Is a style of programming which involves writing test code before application code.

  • The design of your code remains focused on the business requirements/acceptance criteria.
  • “Emergent design” where the eventual needs of the software drive the design.
  • Helps reduce code bloat by only writing code that you need.
  • Ensures robust code as every step of the way is pre-tested.
  • Helps to find the origin of bugs.
balance of confidence

TDD also enables "confidence" when adding more features to an existing program, because if the code still passes a variety of tests, than it is less likely that the code is broken. Keep in mind that more test take more time and should be only implemented if they can reasonable increase the confidence in the code.

The Testing Pyramid

testing pyramid

RED/GREEN/REFACTOR Cycle

tdd cycle

  1. Write a failing test:
    • To be "more sure" that the test is going to target a not jet implemented solution.
  2. Write code for the test to pass:
    • Only write enough to satisfy the test without breaking any of the previous tests.
    • Commit code to repository.
  3. Refactor code (solution/test):
    • Refactor code if needed, but check if it still passes all test cases.
    • Commit code to repository.
example: TDD cycle

Let's say you want to create a Calculator class with a sum(int a, int b) method.

Step 1: Write a Test That Fails (Red)

First, write a JUnit test before implementing the actual method.

import static org.junit.jupiter.api.Assertions.assertEquals;
import org.junit.jupiter.api.Test;

public class CalculatorTest {
    @Test
    @DisplayName("Returns the sum of the two input arguments.")
    public void testSum() {
        Calculator calculator = new Calculator();
        int result = calculator.sum(2, 3);
        assertEquals(5, result); // This test will fail since the method doesn't exist yet.
    }
}
  • assertEquals(5, result); checks if the result of sum(2, 3) is 5.
  • Since sum() isn’t implemented yet, this test will fail, giving you a "red" result.

Step 2: Write Code to Pass the Test (Green)

Now, implement the sum method in the Calculator class to make the test pass.

public class Calculator {
    public int sum(int a, int b) {
        return a + b;
    }
}
  • Now, if you rerun the test, it should pass and turn green because the method meets the basic requirement of summing two integers.

Step 3: Refactor

In this example, the sum method is simple, so refactoring might not be necessary. However, as code complexity grows, you might refactor to improve readability, optimize performance, or clean up duplication.
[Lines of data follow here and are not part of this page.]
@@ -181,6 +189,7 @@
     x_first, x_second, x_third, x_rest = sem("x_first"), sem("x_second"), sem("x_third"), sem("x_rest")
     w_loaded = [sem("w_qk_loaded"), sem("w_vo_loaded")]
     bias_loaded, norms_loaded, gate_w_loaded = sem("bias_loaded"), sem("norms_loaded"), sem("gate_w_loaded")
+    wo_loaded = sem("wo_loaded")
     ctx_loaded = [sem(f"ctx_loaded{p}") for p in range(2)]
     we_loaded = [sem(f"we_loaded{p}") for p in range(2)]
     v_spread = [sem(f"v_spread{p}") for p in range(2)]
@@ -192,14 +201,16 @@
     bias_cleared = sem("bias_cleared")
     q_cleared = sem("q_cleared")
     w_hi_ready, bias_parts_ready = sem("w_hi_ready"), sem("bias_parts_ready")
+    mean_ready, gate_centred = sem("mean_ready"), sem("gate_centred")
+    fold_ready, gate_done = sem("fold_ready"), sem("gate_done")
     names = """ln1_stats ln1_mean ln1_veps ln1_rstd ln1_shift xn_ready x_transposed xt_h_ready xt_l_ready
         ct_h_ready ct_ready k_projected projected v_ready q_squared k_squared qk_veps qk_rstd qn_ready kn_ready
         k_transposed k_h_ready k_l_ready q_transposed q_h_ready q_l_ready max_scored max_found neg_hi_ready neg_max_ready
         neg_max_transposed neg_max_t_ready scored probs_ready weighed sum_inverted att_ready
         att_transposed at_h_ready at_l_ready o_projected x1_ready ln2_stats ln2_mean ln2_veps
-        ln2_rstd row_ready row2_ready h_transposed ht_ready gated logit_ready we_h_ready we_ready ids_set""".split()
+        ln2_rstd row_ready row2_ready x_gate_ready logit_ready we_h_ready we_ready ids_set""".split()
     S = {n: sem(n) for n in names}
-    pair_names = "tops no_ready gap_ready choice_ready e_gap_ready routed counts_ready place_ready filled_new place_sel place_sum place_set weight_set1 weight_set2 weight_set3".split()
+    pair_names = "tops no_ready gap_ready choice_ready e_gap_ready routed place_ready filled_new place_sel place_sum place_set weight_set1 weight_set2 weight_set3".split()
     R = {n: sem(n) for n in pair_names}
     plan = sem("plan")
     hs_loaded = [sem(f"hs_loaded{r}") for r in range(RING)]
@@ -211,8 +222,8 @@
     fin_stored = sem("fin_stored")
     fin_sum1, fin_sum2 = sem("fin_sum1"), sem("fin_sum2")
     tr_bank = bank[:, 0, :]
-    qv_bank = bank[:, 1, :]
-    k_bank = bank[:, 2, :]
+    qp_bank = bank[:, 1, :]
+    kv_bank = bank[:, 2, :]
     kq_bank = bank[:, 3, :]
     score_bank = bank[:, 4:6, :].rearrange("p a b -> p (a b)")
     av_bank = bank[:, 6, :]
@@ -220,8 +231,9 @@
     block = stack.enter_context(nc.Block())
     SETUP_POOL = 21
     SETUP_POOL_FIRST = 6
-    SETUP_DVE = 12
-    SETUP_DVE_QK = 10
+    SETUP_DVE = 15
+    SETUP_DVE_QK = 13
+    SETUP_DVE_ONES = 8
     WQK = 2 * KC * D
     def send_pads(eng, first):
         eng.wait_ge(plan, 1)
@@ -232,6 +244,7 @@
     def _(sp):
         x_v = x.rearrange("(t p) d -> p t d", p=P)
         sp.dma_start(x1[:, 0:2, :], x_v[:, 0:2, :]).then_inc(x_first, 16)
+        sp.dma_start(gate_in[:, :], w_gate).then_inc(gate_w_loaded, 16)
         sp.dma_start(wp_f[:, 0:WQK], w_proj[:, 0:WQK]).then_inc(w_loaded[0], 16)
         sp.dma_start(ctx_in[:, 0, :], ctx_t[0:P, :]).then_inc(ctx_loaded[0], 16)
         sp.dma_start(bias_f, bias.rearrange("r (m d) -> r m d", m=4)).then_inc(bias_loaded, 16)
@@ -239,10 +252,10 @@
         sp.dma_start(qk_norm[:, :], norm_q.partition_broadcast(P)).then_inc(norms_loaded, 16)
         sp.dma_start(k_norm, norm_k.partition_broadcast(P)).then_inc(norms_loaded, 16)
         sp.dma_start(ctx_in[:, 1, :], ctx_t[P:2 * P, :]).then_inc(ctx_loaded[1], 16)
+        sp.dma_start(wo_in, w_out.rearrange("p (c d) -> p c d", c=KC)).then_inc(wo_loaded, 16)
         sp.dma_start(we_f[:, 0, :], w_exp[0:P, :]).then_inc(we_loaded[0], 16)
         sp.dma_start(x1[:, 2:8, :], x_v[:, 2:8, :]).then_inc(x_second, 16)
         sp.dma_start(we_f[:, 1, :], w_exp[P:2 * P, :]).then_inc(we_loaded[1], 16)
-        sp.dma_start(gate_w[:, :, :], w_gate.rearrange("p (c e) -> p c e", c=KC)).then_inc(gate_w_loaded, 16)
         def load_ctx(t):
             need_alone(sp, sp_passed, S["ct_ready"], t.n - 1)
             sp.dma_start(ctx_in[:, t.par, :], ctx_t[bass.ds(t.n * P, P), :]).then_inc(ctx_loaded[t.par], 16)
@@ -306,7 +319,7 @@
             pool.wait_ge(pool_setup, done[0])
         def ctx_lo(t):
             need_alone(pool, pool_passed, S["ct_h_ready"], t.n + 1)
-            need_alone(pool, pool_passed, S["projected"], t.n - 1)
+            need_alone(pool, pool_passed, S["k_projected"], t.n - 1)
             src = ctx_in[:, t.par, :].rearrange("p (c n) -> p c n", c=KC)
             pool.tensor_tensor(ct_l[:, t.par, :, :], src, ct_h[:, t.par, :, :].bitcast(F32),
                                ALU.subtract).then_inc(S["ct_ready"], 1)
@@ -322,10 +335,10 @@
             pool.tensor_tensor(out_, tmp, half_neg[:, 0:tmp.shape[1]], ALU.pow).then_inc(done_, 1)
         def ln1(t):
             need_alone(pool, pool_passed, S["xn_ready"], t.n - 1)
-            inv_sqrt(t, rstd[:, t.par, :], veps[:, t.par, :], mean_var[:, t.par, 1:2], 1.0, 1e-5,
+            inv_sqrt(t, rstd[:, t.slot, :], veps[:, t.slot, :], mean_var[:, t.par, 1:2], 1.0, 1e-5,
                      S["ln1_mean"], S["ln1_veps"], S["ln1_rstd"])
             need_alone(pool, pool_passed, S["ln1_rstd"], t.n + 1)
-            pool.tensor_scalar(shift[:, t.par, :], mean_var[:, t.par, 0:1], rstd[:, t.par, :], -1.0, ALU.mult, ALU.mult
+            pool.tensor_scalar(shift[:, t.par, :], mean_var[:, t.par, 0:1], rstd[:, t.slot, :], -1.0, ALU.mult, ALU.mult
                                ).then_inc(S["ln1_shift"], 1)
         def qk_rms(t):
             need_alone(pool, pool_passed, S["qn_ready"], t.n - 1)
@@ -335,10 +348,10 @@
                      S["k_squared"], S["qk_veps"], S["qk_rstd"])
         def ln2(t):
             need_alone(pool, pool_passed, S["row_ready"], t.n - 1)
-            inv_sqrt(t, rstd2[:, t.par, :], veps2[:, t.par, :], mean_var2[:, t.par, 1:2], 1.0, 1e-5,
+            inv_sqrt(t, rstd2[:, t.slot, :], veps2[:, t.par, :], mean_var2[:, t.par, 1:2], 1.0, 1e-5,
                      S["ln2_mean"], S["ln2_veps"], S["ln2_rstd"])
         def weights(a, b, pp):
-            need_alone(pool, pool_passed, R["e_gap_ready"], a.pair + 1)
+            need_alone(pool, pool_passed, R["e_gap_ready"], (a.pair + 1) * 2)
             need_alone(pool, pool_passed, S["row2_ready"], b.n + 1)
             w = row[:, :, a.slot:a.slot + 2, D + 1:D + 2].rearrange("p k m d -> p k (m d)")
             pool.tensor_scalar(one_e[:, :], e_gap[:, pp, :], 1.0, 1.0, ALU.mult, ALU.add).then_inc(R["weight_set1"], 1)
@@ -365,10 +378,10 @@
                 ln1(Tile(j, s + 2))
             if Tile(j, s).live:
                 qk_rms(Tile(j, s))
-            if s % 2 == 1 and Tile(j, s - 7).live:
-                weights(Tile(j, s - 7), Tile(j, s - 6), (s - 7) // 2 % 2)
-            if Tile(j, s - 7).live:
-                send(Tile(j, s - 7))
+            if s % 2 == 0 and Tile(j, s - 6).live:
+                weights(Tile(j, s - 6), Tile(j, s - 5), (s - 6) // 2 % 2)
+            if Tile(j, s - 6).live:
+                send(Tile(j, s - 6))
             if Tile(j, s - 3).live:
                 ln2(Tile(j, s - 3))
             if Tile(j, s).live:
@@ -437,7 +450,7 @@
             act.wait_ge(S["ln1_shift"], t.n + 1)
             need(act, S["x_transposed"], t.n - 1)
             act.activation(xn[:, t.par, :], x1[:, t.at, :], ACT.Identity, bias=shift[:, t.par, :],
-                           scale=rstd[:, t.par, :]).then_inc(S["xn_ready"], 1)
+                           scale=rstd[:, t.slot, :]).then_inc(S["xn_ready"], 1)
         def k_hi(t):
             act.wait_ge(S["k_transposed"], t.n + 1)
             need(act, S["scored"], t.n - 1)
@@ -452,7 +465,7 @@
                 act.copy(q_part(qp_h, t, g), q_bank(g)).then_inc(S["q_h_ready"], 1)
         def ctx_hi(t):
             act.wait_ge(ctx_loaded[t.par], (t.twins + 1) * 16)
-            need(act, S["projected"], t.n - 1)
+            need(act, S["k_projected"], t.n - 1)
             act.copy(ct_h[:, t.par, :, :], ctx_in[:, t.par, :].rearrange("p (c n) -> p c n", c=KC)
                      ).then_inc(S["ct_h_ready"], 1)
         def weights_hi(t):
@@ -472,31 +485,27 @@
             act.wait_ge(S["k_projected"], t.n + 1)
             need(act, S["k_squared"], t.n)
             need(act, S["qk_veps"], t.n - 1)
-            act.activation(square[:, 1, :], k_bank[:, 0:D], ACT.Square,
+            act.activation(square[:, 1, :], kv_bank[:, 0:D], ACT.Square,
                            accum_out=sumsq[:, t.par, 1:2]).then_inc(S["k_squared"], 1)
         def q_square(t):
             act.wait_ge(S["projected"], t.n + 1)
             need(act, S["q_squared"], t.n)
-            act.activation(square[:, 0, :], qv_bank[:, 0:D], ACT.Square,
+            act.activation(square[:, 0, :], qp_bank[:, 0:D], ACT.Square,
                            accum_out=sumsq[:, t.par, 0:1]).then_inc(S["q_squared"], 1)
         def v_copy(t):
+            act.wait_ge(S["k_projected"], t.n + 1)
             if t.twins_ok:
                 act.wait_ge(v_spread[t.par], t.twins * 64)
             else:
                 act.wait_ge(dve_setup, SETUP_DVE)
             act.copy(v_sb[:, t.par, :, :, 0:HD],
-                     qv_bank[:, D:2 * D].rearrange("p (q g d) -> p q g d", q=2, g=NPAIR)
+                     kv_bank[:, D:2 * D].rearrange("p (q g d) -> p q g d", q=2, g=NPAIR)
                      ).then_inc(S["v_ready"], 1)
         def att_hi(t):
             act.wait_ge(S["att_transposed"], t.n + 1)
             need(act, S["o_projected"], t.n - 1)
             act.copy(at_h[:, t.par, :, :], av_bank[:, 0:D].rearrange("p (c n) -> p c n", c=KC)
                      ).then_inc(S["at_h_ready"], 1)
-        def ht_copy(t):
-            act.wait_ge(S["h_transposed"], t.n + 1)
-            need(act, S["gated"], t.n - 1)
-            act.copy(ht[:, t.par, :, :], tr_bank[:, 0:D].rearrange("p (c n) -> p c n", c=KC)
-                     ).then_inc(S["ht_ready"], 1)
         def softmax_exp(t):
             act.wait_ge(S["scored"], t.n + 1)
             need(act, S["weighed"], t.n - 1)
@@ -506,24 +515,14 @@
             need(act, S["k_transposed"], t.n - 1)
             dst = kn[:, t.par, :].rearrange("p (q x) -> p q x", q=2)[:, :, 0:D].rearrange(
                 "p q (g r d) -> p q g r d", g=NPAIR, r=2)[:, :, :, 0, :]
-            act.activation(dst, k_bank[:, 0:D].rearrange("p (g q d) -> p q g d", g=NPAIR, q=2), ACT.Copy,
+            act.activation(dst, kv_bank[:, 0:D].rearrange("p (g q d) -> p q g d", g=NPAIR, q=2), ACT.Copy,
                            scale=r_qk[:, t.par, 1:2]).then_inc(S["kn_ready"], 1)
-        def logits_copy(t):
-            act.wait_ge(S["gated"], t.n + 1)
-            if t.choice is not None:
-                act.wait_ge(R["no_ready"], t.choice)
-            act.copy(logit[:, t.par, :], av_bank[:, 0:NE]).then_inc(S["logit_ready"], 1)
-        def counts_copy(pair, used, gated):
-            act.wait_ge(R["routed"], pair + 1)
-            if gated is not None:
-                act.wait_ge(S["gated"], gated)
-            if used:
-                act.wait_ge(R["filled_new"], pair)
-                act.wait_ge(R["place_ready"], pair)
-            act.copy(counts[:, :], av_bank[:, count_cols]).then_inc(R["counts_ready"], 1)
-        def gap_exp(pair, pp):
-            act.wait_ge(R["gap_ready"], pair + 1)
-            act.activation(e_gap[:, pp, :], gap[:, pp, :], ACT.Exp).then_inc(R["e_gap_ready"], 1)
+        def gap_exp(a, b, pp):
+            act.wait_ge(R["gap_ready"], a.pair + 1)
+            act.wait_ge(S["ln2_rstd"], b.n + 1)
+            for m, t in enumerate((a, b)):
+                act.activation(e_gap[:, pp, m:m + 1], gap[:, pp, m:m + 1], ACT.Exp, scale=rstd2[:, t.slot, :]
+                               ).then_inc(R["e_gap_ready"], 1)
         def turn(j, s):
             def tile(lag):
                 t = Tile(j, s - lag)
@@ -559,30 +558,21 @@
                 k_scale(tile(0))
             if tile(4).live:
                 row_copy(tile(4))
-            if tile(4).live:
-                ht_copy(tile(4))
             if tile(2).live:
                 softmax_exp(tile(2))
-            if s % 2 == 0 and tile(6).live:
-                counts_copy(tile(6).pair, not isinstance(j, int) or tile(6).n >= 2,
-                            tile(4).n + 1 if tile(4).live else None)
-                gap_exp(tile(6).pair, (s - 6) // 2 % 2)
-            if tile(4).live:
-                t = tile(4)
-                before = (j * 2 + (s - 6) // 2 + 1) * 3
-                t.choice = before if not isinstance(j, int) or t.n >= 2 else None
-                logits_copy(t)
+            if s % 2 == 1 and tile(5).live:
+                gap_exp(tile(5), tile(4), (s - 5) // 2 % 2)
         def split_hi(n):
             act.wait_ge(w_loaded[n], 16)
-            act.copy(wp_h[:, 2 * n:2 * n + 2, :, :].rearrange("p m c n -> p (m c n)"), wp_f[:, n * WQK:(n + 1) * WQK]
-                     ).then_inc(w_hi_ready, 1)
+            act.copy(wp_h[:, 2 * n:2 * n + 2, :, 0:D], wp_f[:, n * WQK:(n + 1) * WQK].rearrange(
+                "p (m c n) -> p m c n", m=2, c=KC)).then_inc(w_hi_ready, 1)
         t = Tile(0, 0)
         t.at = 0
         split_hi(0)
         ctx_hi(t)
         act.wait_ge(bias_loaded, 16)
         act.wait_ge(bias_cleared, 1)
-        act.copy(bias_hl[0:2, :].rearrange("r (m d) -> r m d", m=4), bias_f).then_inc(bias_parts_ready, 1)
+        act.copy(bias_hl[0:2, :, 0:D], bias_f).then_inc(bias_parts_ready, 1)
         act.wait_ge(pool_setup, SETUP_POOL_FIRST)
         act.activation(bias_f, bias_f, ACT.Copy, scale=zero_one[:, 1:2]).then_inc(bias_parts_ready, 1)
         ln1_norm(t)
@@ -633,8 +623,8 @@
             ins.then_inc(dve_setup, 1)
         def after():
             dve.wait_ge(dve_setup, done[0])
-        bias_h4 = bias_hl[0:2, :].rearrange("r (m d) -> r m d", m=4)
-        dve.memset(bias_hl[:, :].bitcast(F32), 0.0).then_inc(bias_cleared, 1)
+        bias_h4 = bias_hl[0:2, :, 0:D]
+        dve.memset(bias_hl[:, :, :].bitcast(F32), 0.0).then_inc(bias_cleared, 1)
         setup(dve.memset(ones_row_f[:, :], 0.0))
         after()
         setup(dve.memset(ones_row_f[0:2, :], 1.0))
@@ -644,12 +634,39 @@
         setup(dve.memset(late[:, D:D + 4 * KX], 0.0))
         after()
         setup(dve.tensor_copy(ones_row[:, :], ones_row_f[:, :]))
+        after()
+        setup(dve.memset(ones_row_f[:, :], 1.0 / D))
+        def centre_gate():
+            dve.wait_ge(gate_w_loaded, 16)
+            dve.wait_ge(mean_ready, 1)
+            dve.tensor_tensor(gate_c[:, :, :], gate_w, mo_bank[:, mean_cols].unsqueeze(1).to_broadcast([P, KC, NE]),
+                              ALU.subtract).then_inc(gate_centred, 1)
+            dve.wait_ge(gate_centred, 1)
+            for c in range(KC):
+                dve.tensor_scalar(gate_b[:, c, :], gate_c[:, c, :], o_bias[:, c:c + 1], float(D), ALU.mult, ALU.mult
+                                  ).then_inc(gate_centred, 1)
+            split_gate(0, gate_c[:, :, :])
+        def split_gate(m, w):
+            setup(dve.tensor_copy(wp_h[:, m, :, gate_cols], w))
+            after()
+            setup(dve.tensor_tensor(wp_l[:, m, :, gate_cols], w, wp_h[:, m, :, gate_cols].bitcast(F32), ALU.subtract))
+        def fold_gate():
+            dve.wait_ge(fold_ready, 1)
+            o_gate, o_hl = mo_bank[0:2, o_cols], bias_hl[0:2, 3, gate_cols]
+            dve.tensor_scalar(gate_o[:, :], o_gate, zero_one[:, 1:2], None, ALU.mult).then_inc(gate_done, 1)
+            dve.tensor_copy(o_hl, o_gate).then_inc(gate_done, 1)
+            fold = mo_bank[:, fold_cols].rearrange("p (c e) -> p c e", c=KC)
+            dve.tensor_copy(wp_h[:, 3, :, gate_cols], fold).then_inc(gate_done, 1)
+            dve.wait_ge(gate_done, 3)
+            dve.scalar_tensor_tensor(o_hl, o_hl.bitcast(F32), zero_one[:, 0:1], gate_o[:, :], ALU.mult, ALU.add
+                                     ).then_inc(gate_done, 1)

  • After refactoring, always rerun the test to ensure it still passes.
  • If additional requirements or edge cases arise, you can add new tests and repeat the Red-Green-Refactor cycle.

Test Coverage

A fully-tested program would have full test coverage, meaning every method on every class is unit tested. Often in practice it may not be necessary to have full test coverage. It can be more cost-effective to test the most important logic.

Good unit tests

  • Use good code practices, just like our app code (i.e. modular, D.R.Y, clean).
  • Are deterministic (i.e. get the same result every time) especially when handling time or randomness. In other words, tests must not pass or fail randomly or unpredictably.
  • Consider test sampling. This requires testing both a range of good data and edge cases.
note

Ask yourself "what could go wrong?" and write a group of tests which check that each method handles all types of situation.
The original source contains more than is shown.